On the evening of the third day at my Lord Gore’s house at Bushy, Barbara walked alone in the yew alley on the north of the great garden. It was like some dim cloister built for those who fled from the fever of life to cool their hearts in Gothic mysteries. The dark trunks broke, sheaf by sheaf, into groins that crossed in a thousand arches. Its shadowy atmosphere seemed silent and remote, full of an absorbed sadness that spoke of sanctuary.

On the tennis-court beyond the house Stephen Gore and his friends were playing out a match that had been put up for a wager. The women-folk were looking on, ready to hazard a brooch or a scarf on the fortunes of a racquet. Barbara, whose heart was full of a fierce unrest, had slipped away alone into the garden, and even if her mother had missed her, she had pinned a sentimental meaning to her daughter’s mood.

The sun sank low in the west as Barbara walked in the alley of yews, so low that the western arch of the cloister was a panel of ruddy gold. The long shafts of the decline came streaming through and through the criss-cross boughs, splashing the trunks with amber, and weaving a checker of light and shadow upon the path. There was no sound to break the silence save the occasional plash of oars upon the river and the faint voices from the tennis-court beyond the house.

Yet for Barbara the sweet sanctity of the ancient trees had no solace and no shade. She had fled there as to a sanctuary to escape from that most fierce and incomprehensible thing—herself. The desire to be alone had been like the thirst of one in a desert—thirst for quiet waters and the shadow of some great rock.

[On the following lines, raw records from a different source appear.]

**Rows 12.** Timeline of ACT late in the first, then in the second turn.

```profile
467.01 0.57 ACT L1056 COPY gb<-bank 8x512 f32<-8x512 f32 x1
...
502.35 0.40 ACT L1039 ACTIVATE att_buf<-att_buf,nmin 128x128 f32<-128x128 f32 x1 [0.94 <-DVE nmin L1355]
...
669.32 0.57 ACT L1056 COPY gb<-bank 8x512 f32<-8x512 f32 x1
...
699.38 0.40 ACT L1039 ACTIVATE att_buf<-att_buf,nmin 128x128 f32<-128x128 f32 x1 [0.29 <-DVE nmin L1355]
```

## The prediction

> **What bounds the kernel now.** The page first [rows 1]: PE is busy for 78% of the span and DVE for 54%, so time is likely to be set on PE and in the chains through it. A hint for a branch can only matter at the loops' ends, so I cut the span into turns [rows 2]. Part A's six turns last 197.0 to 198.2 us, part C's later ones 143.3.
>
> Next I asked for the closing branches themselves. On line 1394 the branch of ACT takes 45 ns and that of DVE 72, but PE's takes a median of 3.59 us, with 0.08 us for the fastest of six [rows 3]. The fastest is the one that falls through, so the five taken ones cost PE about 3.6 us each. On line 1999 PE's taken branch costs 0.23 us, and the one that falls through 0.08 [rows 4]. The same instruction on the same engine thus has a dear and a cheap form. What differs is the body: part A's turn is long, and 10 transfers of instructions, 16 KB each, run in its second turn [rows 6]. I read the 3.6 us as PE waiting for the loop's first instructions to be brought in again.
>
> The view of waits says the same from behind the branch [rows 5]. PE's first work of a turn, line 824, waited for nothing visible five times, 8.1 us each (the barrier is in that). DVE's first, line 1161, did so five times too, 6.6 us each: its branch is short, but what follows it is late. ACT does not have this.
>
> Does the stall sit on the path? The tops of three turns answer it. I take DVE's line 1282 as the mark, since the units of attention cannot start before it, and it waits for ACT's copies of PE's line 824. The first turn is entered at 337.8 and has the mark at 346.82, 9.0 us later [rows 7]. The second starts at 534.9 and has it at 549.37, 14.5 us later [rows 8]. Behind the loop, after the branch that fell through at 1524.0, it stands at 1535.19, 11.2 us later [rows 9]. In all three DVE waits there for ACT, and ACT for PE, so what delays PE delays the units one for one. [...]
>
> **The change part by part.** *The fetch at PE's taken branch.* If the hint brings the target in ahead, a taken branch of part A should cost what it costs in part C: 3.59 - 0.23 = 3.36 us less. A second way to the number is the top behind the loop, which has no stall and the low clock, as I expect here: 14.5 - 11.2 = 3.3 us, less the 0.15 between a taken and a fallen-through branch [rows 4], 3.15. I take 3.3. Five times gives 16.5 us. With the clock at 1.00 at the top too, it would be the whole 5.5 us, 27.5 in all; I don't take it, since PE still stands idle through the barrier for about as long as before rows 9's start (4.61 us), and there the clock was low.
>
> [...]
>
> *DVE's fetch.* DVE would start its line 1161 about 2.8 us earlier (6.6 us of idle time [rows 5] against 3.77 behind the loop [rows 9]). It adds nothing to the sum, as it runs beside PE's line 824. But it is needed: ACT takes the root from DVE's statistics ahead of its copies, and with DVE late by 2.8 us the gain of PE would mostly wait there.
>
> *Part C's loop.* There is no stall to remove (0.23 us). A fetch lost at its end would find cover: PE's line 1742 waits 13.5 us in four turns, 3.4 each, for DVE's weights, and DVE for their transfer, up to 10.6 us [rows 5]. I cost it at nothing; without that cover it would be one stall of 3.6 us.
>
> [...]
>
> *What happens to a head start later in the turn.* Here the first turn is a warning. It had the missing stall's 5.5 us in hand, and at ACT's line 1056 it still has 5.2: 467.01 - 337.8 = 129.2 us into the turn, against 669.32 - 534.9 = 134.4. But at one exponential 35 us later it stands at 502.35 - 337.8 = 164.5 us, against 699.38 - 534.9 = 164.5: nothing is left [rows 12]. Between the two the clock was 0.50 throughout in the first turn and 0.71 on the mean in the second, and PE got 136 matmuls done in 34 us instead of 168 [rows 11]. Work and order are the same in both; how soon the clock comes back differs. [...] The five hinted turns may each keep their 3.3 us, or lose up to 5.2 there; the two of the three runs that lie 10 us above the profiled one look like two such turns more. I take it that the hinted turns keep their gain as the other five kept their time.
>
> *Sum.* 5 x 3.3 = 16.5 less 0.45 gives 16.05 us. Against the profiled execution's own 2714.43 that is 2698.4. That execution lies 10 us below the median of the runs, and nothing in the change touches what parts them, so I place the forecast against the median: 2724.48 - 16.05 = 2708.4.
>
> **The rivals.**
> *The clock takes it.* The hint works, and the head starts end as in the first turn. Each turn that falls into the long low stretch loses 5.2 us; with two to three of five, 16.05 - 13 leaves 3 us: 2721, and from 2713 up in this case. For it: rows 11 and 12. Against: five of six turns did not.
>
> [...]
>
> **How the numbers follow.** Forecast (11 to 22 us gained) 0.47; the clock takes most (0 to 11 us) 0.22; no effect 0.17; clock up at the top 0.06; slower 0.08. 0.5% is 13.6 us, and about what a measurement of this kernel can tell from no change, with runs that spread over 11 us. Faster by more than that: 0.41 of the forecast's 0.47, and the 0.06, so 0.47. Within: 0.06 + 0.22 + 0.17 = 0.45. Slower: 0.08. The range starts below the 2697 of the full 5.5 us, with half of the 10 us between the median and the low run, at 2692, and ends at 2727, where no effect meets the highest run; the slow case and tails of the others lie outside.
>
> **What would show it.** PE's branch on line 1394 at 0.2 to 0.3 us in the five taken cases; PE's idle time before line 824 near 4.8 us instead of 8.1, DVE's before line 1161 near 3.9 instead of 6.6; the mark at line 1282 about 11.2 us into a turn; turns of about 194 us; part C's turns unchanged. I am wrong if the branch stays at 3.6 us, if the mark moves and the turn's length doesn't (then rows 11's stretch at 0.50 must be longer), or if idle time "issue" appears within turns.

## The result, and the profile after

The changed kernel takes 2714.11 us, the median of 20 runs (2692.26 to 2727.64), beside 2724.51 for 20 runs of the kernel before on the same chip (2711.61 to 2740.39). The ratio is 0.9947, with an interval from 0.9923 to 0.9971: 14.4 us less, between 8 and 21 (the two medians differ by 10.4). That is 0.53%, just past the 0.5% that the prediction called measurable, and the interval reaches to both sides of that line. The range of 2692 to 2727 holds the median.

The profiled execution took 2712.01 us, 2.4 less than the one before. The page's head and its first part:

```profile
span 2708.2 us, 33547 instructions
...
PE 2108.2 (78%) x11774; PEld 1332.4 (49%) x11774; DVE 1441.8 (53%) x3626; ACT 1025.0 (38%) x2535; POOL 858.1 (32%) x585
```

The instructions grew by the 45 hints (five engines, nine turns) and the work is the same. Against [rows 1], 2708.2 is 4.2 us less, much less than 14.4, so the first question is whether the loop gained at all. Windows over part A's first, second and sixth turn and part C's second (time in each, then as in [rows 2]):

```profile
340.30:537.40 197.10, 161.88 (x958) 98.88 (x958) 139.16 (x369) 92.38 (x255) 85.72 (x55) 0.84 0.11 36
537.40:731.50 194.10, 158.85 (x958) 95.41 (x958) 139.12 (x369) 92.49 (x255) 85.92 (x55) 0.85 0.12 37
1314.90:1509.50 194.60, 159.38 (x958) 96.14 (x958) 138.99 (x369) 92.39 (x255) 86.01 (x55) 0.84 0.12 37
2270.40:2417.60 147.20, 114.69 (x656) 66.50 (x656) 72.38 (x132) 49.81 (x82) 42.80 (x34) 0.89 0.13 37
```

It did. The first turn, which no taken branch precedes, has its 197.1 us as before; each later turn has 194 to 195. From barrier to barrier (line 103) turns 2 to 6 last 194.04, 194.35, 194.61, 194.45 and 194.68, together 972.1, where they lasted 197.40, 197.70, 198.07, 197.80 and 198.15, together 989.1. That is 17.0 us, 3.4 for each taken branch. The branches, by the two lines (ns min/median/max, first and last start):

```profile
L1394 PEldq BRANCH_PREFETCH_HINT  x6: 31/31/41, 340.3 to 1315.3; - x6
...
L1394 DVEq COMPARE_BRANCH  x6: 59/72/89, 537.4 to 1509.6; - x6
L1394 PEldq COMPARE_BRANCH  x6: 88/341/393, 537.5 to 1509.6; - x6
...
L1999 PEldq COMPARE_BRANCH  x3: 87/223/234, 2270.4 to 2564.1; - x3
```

The girl had come to my Lord Gore’s house with the purpose of three years struggling to be matured. Perhaps she was a little mad, even as a mind that has brooded upon one shadowy memory must lose the sane breadth of noonday for the more vivid contrasts of dawn or twilight. The fanatical Spanish blood in her had taken fire and burned those three years in the deeps of her sombre eyes. For she had loved the man—her father—as she had loved no other living thing on earth. The manner of his death still woke a slow, ominous fury in her—a phase that placid natures might have been unable to understand. Yet the Jews of old were true and elemental in their vengeances and in the vengeance of their God. They understood that flame of fire in the heart that consumes even its own substance till the sacrificial victim has been found.

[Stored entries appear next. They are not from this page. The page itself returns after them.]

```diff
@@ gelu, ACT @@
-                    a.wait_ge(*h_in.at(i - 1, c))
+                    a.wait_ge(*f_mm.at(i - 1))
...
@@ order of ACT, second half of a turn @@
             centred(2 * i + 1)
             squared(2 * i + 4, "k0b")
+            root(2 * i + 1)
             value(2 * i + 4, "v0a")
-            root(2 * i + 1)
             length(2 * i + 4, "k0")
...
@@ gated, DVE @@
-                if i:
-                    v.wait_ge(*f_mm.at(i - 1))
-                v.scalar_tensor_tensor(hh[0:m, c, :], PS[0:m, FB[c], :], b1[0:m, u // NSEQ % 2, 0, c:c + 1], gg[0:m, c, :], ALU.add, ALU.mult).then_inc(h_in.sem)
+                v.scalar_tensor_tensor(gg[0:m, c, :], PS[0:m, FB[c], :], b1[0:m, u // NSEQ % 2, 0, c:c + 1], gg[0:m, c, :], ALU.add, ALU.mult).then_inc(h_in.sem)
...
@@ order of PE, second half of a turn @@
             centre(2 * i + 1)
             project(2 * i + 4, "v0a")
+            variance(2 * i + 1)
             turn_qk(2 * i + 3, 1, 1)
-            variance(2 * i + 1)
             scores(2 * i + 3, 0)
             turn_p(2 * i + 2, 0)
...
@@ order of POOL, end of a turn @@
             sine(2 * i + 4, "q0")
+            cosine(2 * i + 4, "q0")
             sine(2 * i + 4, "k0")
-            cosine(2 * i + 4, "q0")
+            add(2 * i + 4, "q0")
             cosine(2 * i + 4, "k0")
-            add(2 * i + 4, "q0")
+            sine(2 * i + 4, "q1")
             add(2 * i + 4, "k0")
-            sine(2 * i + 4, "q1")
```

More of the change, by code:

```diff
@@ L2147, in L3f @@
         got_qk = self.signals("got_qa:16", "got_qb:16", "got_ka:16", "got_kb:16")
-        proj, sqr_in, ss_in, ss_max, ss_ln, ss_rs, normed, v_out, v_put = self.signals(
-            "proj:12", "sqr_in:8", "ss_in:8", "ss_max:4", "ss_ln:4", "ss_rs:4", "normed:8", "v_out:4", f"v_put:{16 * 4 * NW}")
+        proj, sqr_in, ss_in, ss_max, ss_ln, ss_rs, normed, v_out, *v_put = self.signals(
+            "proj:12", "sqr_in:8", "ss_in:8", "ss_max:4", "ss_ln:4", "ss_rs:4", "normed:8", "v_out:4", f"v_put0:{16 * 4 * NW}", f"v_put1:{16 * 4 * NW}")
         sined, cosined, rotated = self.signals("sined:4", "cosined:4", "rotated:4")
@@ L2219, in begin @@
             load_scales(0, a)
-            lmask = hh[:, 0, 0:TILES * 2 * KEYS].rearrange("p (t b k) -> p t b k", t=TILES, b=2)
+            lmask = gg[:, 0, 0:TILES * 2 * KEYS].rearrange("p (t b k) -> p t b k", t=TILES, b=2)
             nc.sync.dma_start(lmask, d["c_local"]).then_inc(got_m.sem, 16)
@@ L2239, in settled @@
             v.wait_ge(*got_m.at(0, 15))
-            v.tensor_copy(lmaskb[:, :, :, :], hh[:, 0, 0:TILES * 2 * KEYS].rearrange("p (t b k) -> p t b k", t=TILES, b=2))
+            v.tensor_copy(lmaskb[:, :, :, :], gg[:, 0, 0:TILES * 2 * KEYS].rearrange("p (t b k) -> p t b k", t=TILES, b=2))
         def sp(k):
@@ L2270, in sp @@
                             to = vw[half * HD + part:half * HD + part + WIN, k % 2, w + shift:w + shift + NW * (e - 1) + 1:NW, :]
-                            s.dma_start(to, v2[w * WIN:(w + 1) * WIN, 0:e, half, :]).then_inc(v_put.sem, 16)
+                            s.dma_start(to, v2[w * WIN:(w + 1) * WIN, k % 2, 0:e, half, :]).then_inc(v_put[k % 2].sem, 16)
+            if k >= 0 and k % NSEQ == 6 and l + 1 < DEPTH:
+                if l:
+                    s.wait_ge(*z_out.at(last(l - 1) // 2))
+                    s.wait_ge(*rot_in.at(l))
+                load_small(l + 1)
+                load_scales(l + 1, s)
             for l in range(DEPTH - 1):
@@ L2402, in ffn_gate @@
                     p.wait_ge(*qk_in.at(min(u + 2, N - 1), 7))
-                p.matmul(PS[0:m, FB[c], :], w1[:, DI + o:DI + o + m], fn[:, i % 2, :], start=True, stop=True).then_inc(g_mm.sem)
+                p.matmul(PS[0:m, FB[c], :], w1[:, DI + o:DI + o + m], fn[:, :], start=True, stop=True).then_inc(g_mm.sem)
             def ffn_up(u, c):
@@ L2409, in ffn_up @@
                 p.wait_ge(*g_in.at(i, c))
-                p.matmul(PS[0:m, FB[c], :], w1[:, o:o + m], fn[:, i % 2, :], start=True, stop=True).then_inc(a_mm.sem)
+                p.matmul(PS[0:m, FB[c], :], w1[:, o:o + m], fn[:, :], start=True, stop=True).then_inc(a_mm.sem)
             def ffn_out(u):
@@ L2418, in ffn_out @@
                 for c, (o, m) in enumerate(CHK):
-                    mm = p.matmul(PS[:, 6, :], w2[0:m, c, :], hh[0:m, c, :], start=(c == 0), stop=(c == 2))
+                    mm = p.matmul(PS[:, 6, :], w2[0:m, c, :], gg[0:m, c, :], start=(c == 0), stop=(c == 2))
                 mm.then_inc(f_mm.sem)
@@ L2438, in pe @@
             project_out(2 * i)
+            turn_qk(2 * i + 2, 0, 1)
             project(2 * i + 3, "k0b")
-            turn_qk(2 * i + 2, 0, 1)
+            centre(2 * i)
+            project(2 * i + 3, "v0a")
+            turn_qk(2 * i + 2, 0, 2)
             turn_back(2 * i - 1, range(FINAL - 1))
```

Yet here was the bitterness of the thing that she should falter before this very sacrifice. It is so easy to strike when the whole heart is in the blow; so difficult when some trick of lovableness makes the courage waver. If only the man had helped her by being gross, arrogant, or contemptible! Yet he was all that she would not have him be, and all that she, as a woman, would have desired had there been no inevitable tragedy urging her on. His very surface, though she rallied herself with cynical distrust, made her incredulous, even afraid. Often she would fling the very suspicion from her with passionate unbelief. And yet in an hour it would flow back again like dark water into a well.

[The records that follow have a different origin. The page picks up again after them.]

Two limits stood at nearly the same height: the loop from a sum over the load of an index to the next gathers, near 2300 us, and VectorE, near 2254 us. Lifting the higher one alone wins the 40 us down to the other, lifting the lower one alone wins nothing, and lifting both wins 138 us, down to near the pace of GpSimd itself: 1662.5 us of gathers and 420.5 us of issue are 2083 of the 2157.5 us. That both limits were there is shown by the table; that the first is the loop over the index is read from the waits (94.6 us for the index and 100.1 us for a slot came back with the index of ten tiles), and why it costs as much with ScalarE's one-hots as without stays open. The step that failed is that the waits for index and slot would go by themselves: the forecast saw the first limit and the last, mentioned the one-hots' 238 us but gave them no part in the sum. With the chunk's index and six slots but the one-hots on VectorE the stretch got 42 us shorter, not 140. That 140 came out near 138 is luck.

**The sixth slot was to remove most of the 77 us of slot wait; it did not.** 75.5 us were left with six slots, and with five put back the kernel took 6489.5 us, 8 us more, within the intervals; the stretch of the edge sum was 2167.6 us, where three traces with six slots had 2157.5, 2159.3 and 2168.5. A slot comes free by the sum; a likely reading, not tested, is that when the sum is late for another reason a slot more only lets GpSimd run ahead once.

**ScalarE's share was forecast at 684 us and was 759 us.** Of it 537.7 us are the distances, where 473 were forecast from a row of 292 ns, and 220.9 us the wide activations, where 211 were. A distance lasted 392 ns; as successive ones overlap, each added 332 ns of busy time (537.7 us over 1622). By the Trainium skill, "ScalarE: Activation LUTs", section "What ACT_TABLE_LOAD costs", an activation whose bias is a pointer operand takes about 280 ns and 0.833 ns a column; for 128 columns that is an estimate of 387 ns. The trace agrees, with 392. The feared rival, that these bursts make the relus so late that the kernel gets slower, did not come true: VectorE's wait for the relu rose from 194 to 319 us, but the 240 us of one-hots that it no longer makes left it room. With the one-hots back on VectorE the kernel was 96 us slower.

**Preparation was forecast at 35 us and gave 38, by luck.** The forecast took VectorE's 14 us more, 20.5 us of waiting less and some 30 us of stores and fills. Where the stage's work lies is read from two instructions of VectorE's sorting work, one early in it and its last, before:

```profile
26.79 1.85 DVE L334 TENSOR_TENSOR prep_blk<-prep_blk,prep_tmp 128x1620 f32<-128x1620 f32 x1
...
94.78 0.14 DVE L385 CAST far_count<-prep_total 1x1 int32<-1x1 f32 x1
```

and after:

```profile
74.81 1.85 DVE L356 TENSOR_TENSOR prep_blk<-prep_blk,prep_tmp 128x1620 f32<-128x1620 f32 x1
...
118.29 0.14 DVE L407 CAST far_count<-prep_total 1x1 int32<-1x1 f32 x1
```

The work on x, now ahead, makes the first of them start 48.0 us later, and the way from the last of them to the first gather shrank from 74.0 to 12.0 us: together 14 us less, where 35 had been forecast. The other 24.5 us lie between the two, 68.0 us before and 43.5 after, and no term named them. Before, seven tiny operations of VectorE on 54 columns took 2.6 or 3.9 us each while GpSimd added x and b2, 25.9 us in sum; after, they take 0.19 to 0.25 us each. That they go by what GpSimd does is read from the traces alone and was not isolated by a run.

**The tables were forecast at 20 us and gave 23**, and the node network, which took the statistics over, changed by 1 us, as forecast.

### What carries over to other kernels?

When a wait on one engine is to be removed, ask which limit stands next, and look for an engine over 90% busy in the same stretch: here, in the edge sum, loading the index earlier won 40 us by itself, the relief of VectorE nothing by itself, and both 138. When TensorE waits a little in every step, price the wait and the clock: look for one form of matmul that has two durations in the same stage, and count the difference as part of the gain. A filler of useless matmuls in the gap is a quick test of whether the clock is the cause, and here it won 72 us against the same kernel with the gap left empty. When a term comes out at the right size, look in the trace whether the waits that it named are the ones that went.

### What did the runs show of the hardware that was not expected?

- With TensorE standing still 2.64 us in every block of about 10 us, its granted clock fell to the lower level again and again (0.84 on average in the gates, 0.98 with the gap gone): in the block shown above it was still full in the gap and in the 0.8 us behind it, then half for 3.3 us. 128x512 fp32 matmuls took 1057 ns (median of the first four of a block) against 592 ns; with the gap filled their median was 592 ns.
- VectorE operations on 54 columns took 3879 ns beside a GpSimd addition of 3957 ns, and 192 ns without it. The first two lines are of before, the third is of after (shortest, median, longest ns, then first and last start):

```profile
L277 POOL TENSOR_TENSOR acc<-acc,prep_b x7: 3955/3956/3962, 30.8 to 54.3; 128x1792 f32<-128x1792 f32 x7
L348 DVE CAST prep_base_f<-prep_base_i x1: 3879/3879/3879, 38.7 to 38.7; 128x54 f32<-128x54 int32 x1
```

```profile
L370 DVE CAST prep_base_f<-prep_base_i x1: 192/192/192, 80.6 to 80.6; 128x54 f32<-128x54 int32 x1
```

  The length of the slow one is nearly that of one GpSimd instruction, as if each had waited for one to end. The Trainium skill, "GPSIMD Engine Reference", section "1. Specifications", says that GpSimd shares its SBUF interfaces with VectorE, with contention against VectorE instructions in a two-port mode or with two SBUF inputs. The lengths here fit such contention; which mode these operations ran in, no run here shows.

Walking the yew walk in some such mood of doubt and hesitation, she saw a boy’s face looking down at her from overhead—a brown, impudent, snub-nosed face with an intelligent twinkle in the eyes. It was John Gore’s boy, Sparkin, straddling the fork of a yew, the dense vault of foliage overhead casting so deep a shadow that he might have escaped notice like his Majesty in the oak after Worcester fight.

Barbara paused and glanced up at him threateningly, angry at the thought that she had been spied upon.

“What are you doing there?”

“Birds’-nesting,” said the boy, promptly.

“You won’t find any eggs this month of the year.”

“Oh, sha’n’t I!”

“No, the birds are fledged.”

“Some of them sit twice,” quoth Sparkin, determined neither to be corrected nor to be crushed, though he had been caught at such a disadvantage.

There was a stone bench at the western end of the yew alley, and Barbara, leaving Sparkin skied by his own conceit, walked on and sat down on the bench, knowing that the best way to hurt a boy is to ignore him. But Sparkin was out on no vainglorious adventure. He had nearly been tempted to interest himself in his master’s affairs, for it was a new experience for the youngster to watch this king of the quarter-deck dipping his flag to a thing in a petticoat.

Therefore, Sparkin came scuffling down the tree as soon as he discovered that his ambuscade had failed, and, pushing his way between the yews and a high brick wall, disappeared in the direction of the house.

Making a bolt for the doorway leading into the tennis-court, he ran full tilt into a gentleman as he rounded the corner, and that gentleman being none other than Captain Gore himself, he took Master Sparkin playfully by the ear, concluding that the boy had been in mischief, and that vengeance in some shape or form followed at his heels.

“Hallo! what are you running for?”

Sparkin had no excuse for the moment. It would have been useless to explain that he preferred the more vigorous form of exercise.

“I met Mistress Barbara in the yew walk, captain.”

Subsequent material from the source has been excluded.